Carte de la distribution des abeilles de l'espèce Apis Mellifera qui ont fabriqué les traces de cire retrouvées sur les tessons de poteries.
Carte de la distribution, pendant le Néolithique, des résidus de cire retrouvés sur les tessons de poteries provenant des abeilles de l’espèce Apis Mellifera. Celle-ci englobe une vaste aire géographique du Proche-Orient à la façade atlantique européenne et de l’Afrique du Nord à l’Europe du Nord (Danemark).

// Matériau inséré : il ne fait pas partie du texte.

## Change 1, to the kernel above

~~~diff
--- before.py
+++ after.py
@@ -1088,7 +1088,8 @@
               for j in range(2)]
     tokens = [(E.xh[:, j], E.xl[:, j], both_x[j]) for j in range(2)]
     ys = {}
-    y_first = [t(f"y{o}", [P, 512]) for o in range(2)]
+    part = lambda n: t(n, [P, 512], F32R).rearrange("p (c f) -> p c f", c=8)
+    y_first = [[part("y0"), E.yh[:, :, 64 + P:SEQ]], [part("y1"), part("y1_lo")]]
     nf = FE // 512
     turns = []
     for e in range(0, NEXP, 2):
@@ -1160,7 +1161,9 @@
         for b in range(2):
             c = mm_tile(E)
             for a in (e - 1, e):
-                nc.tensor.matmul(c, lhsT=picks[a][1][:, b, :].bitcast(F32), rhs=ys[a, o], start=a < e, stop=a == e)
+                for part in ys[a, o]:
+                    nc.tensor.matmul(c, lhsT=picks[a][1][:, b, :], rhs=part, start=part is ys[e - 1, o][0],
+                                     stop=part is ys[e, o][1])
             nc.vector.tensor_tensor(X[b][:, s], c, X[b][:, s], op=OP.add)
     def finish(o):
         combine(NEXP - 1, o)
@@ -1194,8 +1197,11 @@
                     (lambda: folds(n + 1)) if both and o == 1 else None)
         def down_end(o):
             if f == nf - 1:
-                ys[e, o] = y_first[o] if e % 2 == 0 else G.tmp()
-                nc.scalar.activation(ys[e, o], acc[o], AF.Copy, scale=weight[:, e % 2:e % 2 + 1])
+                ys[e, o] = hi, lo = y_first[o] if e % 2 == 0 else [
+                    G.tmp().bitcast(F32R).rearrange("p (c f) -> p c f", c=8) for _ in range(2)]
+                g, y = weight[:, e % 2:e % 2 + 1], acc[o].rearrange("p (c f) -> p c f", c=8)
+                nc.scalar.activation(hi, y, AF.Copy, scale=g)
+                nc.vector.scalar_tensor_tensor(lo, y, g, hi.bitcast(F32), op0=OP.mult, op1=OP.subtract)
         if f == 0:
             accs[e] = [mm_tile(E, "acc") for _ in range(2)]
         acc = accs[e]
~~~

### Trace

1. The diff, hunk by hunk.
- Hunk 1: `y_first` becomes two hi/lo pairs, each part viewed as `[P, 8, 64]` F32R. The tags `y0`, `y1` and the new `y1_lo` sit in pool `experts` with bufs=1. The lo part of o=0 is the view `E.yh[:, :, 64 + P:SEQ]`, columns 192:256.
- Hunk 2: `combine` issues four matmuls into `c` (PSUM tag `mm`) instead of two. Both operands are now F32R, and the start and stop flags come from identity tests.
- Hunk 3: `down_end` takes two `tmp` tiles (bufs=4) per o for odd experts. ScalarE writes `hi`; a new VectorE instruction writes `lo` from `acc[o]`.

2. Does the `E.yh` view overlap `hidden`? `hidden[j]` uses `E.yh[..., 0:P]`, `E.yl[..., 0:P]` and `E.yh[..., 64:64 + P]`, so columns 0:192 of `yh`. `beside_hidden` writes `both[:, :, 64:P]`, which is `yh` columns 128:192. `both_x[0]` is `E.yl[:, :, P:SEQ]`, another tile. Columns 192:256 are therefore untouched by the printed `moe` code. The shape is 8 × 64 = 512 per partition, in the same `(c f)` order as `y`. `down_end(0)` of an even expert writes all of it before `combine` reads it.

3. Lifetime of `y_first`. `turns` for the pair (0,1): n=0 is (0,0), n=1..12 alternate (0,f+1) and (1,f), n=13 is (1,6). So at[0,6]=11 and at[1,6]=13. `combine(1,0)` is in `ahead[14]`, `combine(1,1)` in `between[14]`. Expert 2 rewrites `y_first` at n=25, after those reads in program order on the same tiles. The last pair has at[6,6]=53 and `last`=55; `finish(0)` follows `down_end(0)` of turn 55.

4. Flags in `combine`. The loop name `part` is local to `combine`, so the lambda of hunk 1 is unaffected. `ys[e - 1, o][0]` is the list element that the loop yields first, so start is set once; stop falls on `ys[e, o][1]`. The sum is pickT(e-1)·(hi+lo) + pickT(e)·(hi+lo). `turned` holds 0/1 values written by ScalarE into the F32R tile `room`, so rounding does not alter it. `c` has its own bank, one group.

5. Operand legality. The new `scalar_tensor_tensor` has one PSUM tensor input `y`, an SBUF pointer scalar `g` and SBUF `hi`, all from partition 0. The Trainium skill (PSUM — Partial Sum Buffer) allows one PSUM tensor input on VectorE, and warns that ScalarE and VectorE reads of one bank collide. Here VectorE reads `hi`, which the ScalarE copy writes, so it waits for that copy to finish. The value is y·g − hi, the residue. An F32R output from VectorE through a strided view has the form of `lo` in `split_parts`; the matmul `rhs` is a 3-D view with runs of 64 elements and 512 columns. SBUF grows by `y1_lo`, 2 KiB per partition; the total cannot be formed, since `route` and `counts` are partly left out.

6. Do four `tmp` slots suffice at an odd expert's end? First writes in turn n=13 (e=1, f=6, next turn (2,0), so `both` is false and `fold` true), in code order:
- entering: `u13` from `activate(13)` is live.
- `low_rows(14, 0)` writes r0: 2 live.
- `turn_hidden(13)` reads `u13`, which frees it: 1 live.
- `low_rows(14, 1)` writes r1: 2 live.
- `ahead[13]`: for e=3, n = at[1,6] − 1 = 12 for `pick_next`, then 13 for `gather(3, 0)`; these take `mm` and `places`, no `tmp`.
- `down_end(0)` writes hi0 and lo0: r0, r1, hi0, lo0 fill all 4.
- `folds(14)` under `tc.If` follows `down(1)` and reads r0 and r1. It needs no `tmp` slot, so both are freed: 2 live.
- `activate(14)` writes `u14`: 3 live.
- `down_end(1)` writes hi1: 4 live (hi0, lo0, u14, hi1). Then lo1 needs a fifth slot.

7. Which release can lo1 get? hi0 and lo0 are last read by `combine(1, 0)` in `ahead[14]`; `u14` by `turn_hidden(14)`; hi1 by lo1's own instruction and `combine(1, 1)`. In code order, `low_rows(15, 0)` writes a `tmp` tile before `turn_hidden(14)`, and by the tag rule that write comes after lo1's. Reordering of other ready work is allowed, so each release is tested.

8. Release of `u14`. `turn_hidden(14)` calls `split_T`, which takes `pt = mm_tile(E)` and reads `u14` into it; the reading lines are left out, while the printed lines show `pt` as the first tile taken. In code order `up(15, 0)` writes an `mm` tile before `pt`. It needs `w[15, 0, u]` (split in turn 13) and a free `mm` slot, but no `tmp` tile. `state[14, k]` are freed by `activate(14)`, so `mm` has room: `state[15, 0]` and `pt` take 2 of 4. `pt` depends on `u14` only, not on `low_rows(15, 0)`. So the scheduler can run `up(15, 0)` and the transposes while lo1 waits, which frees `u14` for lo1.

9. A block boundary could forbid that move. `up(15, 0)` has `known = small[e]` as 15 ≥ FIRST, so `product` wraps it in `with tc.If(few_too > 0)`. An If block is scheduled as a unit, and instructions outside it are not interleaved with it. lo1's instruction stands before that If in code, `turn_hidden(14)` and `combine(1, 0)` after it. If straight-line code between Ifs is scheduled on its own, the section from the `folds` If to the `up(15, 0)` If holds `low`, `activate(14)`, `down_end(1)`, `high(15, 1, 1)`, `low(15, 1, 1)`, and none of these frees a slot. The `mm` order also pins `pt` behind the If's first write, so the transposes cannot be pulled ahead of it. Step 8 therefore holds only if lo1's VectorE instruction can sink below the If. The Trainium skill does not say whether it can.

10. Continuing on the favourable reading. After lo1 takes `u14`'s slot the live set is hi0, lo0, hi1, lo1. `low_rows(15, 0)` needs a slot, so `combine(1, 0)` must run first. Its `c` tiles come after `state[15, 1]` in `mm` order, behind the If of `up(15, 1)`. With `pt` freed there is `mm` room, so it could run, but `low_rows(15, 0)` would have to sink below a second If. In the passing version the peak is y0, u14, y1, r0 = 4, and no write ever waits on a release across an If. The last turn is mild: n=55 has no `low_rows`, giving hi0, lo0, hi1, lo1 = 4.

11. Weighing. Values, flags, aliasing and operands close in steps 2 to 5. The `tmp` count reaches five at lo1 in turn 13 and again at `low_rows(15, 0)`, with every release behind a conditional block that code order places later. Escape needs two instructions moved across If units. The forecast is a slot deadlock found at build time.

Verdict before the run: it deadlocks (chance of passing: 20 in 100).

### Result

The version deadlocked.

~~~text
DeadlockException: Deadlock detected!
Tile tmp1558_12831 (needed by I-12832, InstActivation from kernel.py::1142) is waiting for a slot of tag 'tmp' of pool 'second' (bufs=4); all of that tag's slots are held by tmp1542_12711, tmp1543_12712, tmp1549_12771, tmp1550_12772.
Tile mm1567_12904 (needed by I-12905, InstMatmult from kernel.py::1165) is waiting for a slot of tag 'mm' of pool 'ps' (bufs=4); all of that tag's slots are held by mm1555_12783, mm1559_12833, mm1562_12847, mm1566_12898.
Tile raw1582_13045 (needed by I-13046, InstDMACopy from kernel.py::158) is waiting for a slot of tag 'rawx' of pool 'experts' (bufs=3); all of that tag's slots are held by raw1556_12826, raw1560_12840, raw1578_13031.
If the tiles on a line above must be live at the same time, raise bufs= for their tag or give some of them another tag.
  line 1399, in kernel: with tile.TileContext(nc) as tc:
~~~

« On peut supposer qu’à cette période, l’abeille n’est pas vraiment domestiquée, mais qu’il existe une certaine maîtrise de la ruche et des essaims. Il sera difficile d'identifier quand la domestication s’est produite, car il n’y a plus trace des ruches et que, dans les céramiques, aucun indice ne permet de distinguer la cire issue d’une ruche domestique de la cire issue d’une ruche sauvage », souligne Martine Regert.

Pour les chercheurs, l’étude est loin d’être terminée, car ces découvertes engendrent une série d'interrogations. Prochaine étape : comprendre la manière dont les produits de la ruche étaient récoltés à l'époque, par quelles personnes – car il faut un savoir-faire spécifique – et quels étaient les réseaux de distribution et les modalités d’échange de ce produit rare et recherché. Les chercheurs devront d'abord caractériser plus finement la cire issue non seulement de la céramique, mais aussi de traces laissées sur d’autres outils.